I was watching the news last week when they announced the Space Shuttle Discovery would be making it’s very final trek in the skies before resting at the Udvar-Hazy Museum (or what we call The Smithsonian Dulles Museum). The newscaster explained the Shuttle would be traveling piggy back atop a 747 and it would fly low enough over the Mall for people to say farewell. I immediately went on line for more info.
I asked the boys if they wanted to miss school to join me in watching and they both declined. Isaiah is shooting for perfect attendance and despite his set backs with allergies and viruses he has not missed a single day of school. Eli is 13 and well, hanging with mom is not so cool. He opted to watch it with his science class outside his middle school.
So I set out solo for the Washington Monument. Which meant I had to submit to using the ever so loathsome Metro System (more on that later). I asked Bill over and over again “Which train do I take? How do I get a fare card? (Blue line largo…blue line largo…just put the $ in the machine).
As soon as I walked up I was filled with joy. The monument is so striking. I was sad to see her all fenced off due to the earthquake last August, but thankful we can still frolic at her feet (hmm or is it a he?)
Families, tourist and photographers were starting to fill the area. I got there early so I had the pleasure of watching it slowly evolve from a few hundred to over a thousand who all wanted to witness this moment in history.
I was immediately attracted to an adorable family of 2 boys & 2 girls. The oldest boy had his NASA astronaut costume on and I was thrilled at how perfect he looked in this setting. These kids had the best spot. Lincoln in front, Washington & Capitol behind, White House to the side. The weather was great, the sun was shining, what a fun family outing!
The mom was a super cool woman, who was very chillaxed when I asked if I could photograph her little Astronaut. Turns out she’s a blogger & writer…coolness! You can check out her blog!
Waiting for the Shuttle was a tinsy bit anxiety provoking. Every airplane that went over it was like, is that it? Then the air traffic at Reagan stopped so we all knew it was getting closer. I’d followed the NASA twitter feed and at 9:50 it said “DC, Look up, we are flying over!” I started loudly sharing this news with everyone around me and then a man pointed behind me and I could see it heading straight for us.
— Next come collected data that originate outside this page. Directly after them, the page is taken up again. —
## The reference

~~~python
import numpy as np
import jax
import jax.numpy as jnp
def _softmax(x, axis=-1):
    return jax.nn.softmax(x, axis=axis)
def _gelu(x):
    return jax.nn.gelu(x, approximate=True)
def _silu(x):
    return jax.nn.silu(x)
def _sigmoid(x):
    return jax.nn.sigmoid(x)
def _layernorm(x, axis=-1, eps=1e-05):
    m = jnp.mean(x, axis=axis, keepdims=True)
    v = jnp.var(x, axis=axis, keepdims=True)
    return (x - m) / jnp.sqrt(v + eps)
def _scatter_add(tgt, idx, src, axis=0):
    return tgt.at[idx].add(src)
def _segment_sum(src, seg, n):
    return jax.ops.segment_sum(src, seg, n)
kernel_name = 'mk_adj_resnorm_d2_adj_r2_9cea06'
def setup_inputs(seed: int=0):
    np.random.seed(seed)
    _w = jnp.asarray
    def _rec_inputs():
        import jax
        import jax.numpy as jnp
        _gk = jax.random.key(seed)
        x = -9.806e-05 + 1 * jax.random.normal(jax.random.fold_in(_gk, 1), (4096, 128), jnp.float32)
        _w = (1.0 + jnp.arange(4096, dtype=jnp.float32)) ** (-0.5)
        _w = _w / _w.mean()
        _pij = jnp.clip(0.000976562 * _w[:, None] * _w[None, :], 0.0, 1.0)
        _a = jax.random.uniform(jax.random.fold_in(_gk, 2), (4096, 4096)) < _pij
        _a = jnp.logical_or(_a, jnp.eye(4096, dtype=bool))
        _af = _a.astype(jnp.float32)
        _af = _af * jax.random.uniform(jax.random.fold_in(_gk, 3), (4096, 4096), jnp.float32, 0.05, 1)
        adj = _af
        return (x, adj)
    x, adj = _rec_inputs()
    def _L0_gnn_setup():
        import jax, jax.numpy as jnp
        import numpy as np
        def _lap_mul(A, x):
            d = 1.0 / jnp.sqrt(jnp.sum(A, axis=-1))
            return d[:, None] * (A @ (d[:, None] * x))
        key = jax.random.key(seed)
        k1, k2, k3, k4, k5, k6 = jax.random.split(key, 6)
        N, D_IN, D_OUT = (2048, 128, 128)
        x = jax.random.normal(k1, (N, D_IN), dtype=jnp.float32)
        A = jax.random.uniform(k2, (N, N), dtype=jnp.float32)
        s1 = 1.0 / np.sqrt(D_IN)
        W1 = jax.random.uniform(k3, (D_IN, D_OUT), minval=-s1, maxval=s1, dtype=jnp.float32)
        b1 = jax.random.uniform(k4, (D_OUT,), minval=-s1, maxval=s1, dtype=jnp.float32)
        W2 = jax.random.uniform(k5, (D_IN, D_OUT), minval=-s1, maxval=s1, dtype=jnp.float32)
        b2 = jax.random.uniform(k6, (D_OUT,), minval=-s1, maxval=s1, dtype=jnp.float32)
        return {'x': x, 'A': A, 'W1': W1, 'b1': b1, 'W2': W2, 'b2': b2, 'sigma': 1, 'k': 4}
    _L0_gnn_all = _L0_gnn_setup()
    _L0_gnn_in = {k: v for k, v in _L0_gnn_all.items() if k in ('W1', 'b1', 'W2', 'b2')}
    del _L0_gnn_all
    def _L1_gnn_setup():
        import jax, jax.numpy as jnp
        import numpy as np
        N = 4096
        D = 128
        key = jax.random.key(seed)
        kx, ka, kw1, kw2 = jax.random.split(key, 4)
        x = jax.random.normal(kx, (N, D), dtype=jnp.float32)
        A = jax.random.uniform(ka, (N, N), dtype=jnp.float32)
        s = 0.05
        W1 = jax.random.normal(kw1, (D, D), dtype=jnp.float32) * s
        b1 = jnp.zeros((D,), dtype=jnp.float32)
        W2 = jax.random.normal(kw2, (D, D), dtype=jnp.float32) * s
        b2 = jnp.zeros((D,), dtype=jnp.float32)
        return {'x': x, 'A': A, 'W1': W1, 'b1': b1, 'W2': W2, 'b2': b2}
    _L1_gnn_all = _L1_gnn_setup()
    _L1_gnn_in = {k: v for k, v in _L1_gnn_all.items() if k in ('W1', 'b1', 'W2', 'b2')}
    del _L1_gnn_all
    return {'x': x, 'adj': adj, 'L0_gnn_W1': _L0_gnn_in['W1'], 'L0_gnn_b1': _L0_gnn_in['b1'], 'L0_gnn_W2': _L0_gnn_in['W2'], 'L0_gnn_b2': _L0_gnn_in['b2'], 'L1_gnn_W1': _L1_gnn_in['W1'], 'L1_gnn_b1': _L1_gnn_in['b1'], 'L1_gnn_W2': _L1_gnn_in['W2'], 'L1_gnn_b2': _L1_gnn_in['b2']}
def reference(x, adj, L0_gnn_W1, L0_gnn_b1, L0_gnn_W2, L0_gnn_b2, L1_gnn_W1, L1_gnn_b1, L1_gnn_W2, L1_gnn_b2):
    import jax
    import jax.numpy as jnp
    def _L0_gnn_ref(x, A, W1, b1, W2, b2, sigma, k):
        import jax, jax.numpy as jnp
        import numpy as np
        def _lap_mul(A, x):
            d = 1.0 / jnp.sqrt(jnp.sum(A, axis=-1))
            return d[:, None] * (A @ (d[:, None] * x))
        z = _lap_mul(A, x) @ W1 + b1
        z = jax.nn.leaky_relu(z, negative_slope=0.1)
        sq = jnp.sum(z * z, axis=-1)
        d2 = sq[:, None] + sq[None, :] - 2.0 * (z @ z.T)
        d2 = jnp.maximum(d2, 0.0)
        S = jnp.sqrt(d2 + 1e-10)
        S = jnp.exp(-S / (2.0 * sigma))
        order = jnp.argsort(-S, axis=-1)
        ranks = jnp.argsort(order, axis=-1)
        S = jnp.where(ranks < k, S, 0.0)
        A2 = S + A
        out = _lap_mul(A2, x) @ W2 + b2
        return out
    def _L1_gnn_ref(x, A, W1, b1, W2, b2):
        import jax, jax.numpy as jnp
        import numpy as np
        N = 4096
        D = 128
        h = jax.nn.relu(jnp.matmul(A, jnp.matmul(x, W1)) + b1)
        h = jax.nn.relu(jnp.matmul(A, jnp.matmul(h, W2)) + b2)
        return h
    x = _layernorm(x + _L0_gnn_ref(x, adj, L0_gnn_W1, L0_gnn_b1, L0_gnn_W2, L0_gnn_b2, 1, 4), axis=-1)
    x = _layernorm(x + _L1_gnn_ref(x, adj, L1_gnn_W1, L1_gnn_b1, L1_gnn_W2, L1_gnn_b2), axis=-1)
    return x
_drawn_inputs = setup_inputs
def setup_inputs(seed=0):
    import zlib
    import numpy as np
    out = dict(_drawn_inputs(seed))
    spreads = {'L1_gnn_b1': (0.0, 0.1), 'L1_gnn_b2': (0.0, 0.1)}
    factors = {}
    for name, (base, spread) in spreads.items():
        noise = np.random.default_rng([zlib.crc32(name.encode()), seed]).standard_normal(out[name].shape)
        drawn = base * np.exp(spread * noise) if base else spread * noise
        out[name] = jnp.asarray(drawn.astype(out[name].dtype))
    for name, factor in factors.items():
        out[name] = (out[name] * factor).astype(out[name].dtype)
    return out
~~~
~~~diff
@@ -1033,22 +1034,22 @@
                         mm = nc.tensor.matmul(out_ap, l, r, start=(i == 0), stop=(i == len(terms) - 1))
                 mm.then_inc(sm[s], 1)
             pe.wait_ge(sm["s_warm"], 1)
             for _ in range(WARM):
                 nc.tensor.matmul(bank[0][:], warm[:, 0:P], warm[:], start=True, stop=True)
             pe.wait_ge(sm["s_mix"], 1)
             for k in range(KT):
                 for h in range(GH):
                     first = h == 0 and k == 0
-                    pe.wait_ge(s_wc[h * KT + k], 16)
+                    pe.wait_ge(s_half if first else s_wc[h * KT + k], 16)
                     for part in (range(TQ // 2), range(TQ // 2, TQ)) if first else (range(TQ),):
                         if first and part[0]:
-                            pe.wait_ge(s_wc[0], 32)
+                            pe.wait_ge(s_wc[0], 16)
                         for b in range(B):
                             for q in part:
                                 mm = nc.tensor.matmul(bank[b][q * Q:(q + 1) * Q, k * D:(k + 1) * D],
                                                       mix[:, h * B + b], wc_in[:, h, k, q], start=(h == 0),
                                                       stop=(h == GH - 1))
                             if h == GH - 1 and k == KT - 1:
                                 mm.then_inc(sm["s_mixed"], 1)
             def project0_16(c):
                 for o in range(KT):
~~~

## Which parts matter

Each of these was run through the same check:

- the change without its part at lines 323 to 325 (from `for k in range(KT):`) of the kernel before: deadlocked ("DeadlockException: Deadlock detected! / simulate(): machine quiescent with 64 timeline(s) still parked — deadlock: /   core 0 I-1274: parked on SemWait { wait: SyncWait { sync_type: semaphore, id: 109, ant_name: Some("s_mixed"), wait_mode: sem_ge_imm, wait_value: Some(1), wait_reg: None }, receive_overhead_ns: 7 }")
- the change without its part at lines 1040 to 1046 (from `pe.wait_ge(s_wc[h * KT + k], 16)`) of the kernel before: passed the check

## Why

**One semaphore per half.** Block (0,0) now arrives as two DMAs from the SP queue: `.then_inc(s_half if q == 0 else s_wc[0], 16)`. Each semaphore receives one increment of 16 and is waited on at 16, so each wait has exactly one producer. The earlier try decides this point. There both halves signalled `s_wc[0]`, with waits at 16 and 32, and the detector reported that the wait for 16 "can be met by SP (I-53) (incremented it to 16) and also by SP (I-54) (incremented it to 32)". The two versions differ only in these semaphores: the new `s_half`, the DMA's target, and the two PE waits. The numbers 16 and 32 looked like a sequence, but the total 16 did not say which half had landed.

When the shuttle made it’s first pass I was literally shaking I was so excited. Everyone was excited and cheering and clapping and shouting. I was acting the fool trying to get the exact shot I wanted (Washington Monument in the Foreground, Shuttle Behind- flying “into” Monument).
There were 3 pass overs and each time it came a different way and I finally realized, the shot I really wanted was right in front of me. I found my adorable astronaut (Desmond) and simply asked him if I could take his picture looking at the Shuttle.
In one of the pics, you can’t see his face at all, but there is a sense of sadness, which is sort of what I was feeling. A mixture of excitement and sadness.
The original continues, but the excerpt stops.